◆ **What the exercise asks**: Gather all lines in the entries that include the word "keep".

◆ **Input records**:

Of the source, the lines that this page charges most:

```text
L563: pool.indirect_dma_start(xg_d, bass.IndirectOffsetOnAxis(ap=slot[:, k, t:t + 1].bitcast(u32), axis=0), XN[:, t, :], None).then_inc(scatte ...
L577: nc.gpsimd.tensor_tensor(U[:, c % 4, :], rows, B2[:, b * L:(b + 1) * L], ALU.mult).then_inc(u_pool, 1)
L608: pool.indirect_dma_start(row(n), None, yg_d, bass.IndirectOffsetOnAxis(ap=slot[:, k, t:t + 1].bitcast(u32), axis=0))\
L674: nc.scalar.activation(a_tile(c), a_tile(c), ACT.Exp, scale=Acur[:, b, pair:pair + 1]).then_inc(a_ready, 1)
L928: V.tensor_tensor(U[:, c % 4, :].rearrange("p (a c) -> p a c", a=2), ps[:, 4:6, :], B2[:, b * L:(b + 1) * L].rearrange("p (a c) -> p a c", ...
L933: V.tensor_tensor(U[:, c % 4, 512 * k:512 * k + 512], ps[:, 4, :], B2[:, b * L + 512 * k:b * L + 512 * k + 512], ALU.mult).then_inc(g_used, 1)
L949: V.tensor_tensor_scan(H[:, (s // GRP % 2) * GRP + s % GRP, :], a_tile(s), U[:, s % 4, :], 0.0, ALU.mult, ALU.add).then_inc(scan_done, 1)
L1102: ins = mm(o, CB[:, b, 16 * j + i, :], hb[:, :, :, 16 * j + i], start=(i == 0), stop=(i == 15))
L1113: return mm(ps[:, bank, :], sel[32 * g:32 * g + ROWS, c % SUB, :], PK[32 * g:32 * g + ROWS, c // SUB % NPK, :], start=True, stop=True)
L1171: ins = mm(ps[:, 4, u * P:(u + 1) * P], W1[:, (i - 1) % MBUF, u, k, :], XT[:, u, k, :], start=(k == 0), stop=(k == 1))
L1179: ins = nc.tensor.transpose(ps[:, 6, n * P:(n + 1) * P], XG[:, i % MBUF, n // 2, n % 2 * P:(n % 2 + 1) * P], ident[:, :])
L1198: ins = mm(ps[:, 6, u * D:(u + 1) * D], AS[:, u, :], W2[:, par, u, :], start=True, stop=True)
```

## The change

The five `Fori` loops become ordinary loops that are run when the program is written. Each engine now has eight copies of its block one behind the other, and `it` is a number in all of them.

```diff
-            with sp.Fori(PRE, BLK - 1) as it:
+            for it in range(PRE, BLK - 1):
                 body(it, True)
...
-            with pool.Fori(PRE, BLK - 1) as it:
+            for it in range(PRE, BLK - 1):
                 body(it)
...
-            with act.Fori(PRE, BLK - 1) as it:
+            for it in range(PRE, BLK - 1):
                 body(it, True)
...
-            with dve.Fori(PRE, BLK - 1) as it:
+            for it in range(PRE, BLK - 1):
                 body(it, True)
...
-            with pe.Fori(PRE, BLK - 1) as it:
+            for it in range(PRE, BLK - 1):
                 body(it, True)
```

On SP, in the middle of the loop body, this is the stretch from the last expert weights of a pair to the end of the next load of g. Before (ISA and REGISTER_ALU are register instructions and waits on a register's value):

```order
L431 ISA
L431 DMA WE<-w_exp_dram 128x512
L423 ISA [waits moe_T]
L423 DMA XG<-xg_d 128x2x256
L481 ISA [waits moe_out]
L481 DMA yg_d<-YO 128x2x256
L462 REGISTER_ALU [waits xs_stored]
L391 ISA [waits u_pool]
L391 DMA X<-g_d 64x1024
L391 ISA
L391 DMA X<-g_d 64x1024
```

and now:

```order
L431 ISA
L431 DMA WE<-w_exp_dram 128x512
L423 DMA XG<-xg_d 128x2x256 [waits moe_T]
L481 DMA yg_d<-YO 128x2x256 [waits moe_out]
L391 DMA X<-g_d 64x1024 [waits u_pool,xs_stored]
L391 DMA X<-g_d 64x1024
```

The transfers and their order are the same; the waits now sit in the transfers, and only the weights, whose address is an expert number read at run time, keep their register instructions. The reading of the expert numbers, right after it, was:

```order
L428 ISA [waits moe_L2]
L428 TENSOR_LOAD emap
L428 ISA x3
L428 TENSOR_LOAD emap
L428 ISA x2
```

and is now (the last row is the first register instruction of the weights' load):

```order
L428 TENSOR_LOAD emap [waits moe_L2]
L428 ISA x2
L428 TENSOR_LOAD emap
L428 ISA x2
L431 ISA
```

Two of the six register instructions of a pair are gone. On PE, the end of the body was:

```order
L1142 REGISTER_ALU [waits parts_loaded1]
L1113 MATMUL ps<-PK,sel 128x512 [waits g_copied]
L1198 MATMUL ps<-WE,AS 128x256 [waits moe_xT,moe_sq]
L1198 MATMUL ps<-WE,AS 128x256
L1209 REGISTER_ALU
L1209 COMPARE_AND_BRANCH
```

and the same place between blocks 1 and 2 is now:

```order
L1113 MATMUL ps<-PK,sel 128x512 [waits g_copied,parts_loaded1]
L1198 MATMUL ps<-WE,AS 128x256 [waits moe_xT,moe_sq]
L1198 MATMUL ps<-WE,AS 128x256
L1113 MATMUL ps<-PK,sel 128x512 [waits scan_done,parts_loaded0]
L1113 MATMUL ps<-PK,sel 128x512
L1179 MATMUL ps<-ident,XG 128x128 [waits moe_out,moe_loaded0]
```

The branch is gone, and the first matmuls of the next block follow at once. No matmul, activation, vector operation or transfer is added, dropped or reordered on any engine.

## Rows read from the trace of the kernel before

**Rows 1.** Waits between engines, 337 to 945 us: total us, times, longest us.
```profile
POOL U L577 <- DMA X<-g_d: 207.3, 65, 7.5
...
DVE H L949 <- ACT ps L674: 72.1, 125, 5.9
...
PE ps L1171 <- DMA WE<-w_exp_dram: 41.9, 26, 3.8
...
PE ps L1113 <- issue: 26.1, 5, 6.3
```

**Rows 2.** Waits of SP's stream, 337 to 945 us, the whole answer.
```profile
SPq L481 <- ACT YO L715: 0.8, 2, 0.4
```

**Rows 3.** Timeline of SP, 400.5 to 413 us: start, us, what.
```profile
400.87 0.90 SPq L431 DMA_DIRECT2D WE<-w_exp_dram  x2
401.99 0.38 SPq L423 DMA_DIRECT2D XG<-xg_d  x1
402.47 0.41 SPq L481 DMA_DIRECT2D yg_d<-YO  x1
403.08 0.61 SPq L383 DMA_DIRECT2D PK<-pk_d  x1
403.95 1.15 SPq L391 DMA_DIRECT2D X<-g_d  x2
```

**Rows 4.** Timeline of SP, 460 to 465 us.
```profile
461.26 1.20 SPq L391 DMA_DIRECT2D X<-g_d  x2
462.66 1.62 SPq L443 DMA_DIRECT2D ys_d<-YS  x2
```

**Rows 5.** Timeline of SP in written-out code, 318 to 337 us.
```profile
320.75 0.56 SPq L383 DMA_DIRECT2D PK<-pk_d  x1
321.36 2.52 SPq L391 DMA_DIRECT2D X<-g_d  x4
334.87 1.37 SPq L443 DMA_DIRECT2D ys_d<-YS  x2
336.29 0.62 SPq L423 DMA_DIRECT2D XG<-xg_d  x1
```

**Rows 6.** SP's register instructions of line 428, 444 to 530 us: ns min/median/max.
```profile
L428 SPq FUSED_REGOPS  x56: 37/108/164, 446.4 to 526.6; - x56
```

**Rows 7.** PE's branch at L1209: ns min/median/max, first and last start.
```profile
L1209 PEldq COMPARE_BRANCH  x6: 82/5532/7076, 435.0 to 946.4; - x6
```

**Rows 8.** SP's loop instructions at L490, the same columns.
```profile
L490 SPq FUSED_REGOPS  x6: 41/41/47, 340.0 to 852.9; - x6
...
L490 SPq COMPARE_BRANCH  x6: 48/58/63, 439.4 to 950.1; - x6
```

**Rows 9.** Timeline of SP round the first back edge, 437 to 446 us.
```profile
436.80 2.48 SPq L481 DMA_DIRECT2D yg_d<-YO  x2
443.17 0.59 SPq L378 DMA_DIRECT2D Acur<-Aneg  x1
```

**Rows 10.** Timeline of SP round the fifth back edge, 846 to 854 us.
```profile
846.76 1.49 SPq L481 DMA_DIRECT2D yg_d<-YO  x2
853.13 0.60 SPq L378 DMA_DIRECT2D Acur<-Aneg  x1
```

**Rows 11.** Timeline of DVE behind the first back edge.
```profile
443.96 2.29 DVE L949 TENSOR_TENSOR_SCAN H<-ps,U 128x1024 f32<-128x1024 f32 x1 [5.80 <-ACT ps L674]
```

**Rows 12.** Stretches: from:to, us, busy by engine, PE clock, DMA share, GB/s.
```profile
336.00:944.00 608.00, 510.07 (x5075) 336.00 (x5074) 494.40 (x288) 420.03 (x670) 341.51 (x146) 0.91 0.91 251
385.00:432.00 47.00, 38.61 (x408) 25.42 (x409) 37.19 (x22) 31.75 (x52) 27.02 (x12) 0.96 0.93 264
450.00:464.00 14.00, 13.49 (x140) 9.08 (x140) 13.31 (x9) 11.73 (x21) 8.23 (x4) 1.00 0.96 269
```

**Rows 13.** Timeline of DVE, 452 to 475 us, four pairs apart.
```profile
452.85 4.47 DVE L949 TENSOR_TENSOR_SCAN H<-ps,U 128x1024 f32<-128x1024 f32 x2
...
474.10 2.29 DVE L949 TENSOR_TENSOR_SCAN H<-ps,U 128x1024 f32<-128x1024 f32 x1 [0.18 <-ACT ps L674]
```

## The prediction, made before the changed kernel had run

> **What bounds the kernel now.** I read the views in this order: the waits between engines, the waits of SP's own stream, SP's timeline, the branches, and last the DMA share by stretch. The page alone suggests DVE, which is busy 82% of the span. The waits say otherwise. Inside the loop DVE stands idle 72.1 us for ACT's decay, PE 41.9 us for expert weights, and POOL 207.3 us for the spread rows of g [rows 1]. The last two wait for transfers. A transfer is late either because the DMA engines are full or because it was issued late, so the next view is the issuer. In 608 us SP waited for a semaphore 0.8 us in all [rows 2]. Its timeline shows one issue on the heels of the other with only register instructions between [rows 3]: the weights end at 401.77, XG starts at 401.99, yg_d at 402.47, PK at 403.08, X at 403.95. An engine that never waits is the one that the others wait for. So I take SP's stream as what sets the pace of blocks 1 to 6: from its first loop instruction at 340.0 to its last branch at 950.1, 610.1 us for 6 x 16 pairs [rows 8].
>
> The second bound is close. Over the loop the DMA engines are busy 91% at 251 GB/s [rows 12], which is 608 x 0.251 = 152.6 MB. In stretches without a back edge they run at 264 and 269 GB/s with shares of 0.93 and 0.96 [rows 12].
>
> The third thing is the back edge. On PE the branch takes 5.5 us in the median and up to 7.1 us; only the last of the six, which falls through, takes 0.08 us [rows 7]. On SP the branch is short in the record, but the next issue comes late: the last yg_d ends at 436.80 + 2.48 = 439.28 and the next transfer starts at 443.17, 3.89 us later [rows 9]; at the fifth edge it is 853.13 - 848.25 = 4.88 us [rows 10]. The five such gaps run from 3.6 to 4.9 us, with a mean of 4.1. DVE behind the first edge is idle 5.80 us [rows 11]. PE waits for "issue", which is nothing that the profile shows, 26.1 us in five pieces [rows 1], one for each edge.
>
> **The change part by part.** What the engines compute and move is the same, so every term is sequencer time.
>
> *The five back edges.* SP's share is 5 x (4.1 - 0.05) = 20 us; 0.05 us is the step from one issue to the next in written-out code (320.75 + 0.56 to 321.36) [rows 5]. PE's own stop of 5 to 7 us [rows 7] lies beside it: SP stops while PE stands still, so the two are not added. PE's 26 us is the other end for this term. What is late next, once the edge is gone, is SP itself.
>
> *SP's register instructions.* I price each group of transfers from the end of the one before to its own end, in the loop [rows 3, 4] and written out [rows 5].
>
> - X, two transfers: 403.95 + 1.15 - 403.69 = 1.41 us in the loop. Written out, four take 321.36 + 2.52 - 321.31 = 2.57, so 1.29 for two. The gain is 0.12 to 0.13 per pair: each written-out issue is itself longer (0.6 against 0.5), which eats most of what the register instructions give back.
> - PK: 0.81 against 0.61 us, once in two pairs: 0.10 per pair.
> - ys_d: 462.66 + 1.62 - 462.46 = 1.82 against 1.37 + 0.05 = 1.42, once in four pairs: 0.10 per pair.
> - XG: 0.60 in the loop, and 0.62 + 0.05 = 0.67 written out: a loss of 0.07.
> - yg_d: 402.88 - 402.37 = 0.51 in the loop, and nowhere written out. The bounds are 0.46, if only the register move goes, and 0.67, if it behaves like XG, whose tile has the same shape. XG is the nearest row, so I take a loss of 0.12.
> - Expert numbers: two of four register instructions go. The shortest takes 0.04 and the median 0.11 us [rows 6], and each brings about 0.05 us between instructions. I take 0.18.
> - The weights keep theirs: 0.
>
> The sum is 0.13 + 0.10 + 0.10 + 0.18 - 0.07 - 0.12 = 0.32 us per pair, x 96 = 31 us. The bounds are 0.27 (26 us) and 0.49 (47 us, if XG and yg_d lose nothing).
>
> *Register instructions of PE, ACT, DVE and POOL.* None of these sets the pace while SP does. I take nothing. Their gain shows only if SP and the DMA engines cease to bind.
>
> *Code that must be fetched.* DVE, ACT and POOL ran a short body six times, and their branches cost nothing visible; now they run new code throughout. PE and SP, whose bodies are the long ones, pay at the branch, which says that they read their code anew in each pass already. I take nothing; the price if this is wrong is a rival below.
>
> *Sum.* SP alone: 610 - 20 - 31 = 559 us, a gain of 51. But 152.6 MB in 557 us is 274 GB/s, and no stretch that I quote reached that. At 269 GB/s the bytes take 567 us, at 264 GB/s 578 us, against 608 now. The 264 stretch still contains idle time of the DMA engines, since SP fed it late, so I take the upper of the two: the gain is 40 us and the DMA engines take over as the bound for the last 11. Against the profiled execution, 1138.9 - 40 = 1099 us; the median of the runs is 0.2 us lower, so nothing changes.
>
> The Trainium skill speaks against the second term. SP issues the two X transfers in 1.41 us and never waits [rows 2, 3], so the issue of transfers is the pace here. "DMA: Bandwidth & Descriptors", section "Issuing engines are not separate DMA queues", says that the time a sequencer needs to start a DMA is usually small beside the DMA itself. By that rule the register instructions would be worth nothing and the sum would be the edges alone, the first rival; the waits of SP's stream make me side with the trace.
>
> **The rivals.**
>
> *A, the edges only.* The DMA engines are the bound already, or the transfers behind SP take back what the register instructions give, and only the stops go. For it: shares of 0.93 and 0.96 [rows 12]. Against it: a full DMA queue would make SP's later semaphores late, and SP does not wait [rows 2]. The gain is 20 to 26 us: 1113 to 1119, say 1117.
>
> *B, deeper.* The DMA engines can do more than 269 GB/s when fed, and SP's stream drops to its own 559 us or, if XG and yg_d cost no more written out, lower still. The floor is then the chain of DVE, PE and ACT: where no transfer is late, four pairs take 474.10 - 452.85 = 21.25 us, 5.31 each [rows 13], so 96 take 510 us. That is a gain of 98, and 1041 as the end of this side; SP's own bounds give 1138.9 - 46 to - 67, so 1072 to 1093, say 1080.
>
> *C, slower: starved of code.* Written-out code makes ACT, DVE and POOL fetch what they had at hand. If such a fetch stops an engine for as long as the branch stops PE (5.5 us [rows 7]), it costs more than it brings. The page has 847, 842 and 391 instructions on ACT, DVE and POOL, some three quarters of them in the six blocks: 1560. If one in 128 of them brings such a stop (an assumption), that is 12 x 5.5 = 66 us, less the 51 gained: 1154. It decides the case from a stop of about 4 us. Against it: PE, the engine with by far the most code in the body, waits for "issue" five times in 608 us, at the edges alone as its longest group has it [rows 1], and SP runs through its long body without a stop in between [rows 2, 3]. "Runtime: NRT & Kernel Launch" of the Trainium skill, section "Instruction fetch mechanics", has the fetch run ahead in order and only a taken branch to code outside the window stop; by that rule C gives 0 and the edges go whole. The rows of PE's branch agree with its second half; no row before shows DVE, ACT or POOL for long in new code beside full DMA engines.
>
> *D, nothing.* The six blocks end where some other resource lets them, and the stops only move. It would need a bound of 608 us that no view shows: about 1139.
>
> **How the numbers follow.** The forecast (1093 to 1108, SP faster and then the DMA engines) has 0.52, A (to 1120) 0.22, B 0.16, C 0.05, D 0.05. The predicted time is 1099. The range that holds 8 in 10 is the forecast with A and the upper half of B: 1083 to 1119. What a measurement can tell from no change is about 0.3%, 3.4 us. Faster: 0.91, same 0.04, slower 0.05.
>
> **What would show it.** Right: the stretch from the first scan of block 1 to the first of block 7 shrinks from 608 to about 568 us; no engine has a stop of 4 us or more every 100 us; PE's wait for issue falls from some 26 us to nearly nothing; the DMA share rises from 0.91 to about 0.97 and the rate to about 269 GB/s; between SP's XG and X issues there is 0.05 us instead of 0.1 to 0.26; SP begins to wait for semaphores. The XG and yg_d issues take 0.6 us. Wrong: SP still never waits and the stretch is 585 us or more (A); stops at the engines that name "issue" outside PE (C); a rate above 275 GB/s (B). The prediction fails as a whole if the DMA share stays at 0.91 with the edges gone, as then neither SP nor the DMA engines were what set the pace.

◆ **Task result**:
The transfers and their order are the same; the waits now sit in the transfers, and only the weights, whose address is an expert number read at run time, keep their register instructions. The reading of the expert numbers, right after it, was:
> - The weights keep theirs: 0.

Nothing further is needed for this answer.